As for Gelman and Carlin, take a look at what I say in the section that asks whether the answer to my question is any different if we knew the true mu was a value mu’ that the test had little power against. The answer doesn’t change, but clearly M* exceeds mu’, so if you knew mu = mu’, you’d know M* exceeds the true mu. So if you used M* to estimate mu–rather than the lower confidence bound–, then your estimate would exceed the true mu value. I think the strongest point is that one might very well suspect cheating, biased selection effects and the like, if M* is observed and is so clearly out of whack that even the lower confidence bound is out of whack with what’s known from background. That’s the only way I can make sense of their position. So, as you say, there may be no contradiction.
I don’t really know their work well, so if someone has a different explanation of their point I’d be glad to hear it. I inquired at one stage, and I don’t think we settled it.

4. Mayo:
Your reply is much appreciated. It’s possible that I didn’t fully get your point. I interpreted your two cases at the beginning of your blog as a situation in which mu’ is the same for both tests, and the sample size differs. So, scenario A has small n and low power for mu’, and scenario B has high n, high power for (the same) mu’. Both have identical p-values of .05 (just statistically significant result). In that case, scenario A would have to observe a larger deviation in the sample, as in Richard’s analogy of critical and uncritical judges.

To flesh this out a bit. Consider one case in which n=10, sd=1, and true mu in population is .1. For this to yield p=.05, I would need to see a deviation of roughly .62 (assumming here a critical cut-off of t=2). For n=1000, sd=1, and true mu in pop of .1, I need a deviation of .062 to yield p=.05. Power of these two tests for mu=0 against mu1=.1 is around 10% and over 90%, respectively. To me this mapped on to Richard’s analogy of the uncritial and critical judge. The n=10, low-powered test, hits only if deviation from 0 is quite large. The n=1000, high-powered test, hits if deviation from 0 is quite small. If they both have exactly p=.05, then in low-powered scenario I necessarily must have observed a larger deviation. Hopefully, this goes in the right direction of what you intended to convey.
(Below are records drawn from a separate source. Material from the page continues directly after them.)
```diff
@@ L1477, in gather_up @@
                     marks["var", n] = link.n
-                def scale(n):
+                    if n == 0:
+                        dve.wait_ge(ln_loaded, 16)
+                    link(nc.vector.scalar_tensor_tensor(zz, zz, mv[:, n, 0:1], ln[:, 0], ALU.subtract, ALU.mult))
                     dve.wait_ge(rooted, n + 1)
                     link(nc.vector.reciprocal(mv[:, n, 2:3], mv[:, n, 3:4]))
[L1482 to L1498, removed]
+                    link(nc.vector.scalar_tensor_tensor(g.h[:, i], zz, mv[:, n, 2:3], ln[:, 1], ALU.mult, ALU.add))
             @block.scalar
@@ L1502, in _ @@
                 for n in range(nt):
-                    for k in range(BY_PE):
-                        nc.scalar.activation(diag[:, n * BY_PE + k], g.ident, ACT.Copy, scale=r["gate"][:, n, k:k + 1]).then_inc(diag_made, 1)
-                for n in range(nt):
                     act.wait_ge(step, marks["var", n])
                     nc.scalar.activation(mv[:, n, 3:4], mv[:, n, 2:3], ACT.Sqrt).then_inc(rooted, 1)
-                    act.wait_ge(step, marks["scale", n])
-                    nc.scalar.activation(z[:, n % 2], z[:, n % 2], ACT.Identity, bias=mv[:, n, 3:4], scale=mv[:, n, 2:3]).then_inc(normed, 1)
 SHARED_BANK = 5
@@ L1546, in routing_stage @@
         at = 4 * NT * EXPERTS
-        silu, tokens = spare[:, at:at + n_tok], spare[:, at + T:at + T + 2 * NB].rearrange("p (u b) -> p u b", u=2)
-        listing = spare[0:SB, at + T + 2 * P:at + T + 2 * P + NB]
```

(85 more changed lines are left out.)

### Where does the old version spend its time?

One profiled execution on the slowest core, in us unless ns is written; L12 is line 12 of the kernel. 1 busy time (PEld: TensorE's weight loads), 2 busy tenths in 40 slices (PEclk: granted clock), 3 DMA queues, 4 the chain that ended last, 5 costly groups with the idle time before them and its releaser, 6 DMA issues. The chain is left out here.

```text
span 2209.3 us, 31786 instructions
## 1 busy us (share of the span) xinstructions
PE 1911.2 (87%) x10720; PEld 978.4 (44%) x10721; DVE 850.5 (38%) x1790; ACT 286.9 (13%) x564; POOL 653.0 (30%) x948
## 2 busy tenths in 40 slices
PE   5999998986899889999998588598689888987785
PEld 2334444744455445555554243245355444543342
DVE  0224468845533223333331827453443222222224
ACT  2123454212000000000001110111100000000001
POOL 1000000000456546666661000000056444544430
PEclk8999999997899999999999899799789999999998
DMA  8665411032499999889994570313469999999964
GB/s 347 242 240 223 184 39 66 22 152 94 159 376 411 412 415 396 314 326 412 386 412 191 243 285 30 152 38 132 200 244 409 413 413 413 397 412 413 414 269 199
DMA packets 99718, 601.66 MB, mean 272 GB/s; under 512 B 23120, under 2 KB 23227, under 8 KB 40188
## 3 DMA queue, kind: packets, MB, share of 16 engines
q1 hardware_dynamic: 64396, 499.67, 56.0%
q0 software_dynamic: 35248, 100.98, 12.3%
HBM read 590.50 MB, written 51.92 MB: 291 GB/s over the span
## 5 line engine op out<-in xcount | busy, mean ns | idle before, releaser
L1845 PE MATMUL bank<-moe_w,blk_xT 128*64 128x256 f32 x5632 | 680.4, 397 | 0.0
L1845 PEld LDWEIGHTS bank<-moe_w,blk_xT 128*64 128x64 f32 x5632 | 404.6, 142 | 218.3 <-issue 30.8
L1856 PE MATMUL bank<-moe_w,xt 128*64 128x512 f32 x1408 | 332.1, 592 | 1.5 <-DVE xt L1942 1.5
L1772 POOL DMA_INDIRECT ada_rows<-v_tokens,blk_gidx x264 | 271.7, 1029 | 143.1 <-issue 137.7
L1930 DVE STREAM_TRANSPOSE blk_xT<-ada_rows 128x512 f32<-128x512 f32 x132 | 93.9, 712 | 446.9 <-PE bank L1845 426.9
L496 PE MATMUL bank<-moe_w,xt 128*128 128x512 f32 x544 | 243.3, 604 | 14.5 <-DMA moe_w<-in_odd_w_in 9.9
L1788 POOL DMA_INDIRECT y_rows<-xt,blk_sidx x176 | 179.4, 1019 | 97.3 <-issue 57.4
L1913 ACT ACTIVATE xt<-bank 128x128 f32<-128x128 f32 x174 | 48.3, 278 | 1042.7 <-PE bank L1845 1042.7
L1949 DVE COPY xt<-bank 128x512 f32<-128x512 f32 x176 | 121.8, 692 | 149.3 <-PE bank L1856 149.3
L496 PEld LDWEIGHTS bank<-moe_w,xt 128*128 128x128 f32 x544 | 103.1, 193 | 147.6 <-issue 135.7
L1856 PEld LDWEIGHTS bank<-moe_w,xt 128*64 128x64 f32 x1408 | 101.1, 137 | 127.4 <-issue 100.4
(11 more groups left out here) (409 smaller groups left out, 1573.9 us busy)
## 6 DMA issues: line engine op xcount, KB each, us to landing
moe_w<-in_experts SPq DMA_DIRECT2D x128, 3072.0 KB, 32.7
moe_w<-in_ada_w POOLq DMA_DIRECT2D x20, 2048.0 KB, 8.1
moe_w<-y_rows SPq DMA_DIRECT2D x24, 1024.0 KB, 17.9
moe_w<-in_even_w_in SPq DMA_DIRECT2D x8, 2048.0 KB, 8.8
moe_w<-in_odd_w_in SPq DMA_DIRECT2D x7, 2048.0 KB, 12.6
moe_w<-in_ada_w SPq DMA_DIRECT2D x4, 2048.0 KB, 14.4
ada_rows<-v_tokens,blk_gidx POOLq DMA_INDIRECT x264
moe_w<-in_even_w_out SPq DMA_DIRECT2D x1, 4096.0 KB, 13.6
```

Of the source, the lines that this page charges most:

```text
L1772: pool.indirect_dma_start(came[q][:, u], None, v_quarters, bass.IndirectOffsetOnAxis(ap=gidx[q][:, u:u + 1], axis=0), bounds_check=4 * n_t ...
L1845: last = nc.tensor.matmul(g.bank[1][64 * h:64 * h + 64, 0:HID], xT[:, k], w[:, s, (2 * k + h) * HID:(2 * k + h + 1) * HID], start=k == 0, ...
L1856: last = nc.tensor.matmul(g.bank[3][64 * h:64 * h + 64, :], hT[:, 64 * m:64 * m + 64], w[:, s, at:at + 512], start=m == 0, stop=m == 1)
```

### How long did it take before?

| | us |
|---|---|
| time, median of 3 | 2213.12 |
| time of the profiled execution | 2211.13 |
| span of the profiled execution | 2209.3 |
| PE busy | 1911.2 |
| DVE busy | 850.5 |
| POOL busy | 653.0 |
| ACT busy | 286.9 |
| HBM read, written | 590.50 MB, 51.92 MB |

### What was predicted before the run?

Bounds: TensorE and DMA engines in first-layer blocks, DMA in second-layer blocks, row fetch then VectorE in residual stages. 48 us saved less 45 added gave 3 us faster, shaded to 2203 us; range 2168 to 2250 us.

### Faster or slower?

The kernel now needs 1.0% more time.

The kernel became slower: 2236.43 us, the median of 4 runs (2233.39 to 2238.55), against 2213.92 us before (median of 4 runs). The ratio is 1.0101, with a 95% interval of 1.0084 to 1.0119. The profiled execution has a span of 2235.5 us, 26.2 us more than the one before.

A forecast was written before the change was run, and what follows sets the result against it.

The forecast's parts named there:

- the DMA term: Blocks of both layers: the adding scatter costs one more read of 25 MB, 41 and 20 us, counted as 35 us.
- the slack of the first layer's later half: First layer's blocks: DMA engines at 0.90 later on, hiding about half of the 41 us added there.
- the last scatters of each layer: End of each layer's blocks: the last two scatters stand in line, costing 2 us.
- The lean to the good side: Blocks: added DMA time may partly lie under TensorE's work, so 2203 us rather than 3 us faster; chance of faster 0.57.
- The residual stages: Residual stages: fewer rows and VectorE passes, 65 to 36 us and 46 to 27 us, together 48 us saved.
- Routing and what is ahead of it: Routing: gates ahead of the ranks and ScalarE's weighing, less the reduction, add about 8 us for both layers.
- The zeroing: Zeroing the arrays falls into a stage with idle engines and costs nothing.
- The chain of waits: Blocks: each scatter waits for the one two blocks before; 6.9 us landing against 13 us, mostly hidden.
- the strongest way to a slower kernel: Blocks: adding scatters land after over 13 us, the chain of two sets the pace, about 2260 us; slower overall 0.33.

I did notice that in your later examples where you flesh the scenarios out in the middle part, you consider a situation in which n is fixed throughout, and mu’ changes across scenarios, so maybe I am missing an additional point that you tried to make.

• Felix: What you say is right, but “big” is relative. Also, if the sample size is too small, affirming the assumptions hold even reasonably adequately is threatened.

• Thank you Mayo – I enjoyed this blog post and the small discussion. It made me think more deeply about statistical power, and hopefully I can integrate some of these thoughts in my teaching.